I could think of nothing else as I rode home and I’ll concede the error in mty previous theories of wind gradient. (Dynamic soaring remains lots of fun..).

The Thin Air explanation seems to have it.
Doing away with calculus because I’ll confuse myself, a non-rigorous power explanation at least satisfies me.
Say the car is already moving at the windspeed V so there is zero relative windspeed. A force f at speed V extracted from the wheels as a propeller drive would tend to slow the vehicle and provide extracted power fV. In order to maintain the vehicle speed and ideally make it go faster, a larger force F must be applied by the prop. This power The prop applies it’s available power relative to the local airspeed (currently zero). So it’s easy for extracted power fV to apply a large push force F against the (already moving) air because v is small, and locally tending to~0.

So F>f and so overall the vehicle will accelerate beyond windspeed until they are equal.

QED? well it satisfies me anyhow.

ok, Here is the best explanation i have seen

Start with a vehicle where the spinning of wheels on the ground drive the propeller which moves the machine. Let’s assume, at first, that it is a perfectly frictionless machine, perfectly aerodynamic, with 100% efficiency in the propeller.

In dead air, if you pushed it forward, it would continue to move forward at exactly the speed you pushed it because the wheels drive the propeller which keeps it moving.

If there was a slight tailwind, then it would continue to accelerate. The wheels would always be pushing the propeller a tiny bit faster than what is needed for the speed it is currently going, because the air speed is slightly less than the ground speed. Suppose the tailwind is 1 kph. When the wheels are rolling at 2 kph, they are spinning the propeller fast enough to go 2 kph, but that is 2 kph relative to the air around it. Since the air is still moving at 1 kph, that means the propeller is trying to drive the vehicle at 3 kph relative to the ground. Once you reach that speed, the wheels are now pushing the propeller enough to go 3 kph relative to the wind, which means 4 kph relative to the ground. etc.
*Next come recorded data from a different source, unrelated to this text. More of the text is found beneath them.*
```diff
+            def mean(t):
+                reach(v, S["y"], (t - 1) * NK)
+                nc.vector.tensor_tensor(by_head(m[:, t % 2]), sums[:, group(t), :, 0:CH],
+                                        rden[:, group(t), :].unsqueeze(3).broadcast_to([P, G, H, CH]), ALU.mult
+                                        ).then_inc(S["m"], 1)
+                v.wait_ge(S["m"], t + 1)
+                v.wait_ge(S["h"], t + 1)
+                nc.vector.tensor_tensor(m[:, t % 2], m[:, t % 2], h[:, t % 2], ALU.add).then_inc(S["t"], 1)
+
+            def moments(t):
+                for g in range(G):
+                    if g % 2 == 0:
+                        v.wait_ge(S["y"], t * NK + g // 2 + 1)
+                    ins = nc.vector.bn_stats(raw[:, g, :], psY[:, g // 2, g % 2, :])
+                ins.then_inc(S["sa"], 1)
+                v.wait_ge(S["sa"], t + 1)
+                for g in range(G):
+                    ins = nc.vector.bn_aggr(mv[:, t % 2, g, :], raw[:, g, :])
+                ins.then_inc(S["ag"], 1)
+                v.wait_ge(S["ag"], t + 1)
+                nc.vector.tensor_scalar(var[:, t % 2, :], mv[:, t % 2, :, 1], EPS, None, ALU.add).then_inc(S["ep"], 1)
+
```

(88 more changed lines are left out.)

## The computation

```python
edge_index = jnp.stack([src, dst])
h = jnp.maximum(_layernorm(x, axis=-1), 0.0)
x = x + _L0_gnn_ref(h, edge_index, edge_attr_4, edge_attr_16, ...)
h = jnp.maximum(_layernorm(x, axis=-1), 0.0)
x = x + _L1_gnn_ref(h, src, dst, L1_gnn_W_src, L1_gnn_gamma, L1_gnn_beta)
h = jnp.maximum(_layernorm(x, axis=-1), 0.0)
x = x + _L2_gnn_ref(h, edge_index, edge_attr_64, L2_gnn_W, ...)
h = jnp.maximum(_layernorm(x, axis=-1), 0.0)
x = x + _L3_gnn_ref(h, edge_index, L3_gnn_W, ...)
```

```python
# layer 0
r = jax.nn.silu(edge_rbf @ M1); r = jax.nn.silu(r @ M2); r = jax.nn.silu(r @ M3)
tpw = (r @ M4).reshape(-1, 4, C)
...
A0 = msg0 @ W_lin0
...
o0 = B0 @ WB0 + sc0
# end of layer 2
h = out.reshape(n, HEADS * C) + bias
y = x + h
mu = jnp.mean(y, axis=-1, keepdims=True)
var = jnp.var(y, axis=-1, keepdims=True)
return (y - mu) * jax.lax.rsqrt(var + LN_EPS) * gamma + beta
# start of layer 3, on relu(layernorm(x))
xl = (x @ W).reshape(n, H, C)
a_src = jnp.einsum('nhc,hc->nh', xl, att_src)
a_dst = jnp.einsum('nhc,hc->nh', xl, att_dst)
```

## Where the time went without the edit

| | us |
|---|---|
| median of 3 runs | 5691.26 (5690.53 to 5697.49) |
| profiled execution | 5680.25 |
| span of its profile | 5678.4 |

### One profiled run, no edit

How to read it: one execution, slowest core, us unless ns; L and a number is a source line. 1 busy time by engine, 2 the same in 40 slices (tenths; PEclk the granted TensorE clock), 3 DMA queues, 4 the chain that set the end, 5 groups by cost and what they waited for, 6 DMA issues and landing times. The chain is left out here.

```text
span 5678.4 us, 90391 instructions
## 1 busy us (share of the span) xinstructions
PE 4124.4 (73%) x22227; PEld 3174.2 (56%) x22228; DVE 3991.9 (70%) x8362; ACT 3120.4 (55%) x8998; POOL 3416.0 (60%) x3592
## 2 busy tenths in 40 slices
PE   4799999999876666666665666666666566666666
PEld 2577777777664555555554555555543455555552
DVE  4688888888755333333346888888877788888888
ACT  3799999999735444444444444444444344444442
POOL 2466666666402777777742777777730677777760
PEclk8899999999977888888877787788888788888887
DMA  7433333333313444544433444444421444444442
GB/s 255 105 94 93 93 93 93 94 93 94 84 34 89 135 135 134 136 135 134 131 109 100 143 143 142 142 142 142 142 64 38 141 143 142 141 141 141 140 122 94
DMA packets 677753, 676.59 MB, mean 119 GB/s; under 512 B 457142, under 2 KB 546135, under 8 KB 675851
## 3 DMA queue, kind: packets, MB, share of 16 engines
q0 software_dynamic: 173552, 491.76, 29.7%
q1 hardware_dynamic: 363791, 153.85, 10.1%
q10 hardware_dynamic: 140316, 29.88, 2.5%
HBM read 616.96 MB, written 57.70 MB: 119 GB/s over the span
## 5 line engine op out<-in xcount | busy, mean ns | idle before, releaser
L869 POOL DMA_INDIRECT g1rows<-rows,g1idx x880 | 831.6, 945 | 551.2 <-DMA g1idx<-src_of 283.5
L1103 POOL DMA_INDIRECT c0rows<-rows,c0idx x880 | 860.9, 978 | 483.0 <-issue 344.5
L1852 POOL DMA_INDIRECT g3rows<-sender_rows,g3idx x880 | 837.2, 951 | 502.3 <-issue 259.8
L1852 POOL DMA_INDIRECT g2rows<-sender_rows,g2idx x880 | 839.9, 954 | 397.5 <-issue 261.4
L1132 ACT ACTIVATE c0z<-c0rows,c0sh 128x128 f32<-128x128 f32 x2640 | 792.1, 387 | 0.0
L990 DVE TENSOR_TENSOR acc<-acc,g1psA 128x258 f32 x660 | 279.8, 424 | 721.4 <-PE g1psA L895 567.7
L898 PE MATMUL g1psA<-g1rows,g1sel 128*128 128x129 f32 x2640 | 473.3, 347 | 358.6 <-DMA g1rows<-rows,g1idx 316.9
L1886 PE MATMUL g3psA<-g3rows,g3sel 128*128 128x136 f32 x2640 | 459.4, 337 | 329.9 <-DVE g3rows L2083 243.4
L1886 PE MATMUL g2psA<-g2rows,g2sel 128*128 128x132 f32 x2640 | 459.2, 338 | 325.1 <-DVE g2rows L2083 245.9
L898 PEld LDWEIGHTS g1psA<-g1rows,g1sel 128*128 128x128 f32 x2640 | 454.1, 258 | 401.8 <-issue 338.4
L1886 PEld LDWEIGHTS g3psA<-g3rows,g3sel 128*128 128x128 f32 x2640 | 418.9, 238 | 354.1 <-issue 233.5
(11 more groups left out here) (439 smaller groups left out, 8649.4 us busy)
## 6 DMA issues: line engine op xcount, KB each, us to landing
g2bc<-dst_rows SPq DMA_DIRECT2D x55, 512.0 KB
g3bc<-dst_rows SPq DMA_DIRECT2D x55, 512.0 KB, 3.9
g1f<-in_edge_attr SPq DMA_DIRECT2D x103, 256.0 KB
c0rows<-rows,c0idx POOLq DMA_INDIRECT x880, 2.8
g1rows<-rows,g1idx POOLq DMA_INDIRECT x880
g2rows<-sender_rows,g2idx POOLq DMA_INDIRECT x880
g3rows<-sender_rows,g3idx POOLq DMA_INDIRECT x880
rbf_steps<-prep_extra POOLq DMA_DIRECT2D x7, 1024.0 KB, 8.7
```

Now re-introduce reality. There are four energy drains to overcome: First is the internal friction of the vehicle, which can be made to be very small with good engineering. Second is the wind resistance, which is not significant until you have at least beaten the challenge of exceeding the wind speed, and can be reduced with good aerodynamics. Third is the internal efficiency of the transfer of energy from the wheels to the propeller (which their blog says was the biggest challenge). Finally (though they don’t mention it), there is the need to salvage all the energy from the ground speed. If the wheels start to slip, for instance, you don’t get all the energy pushed back into the propeller. They had to introduce friction here, but it is rolling friction, which is pretty tiny.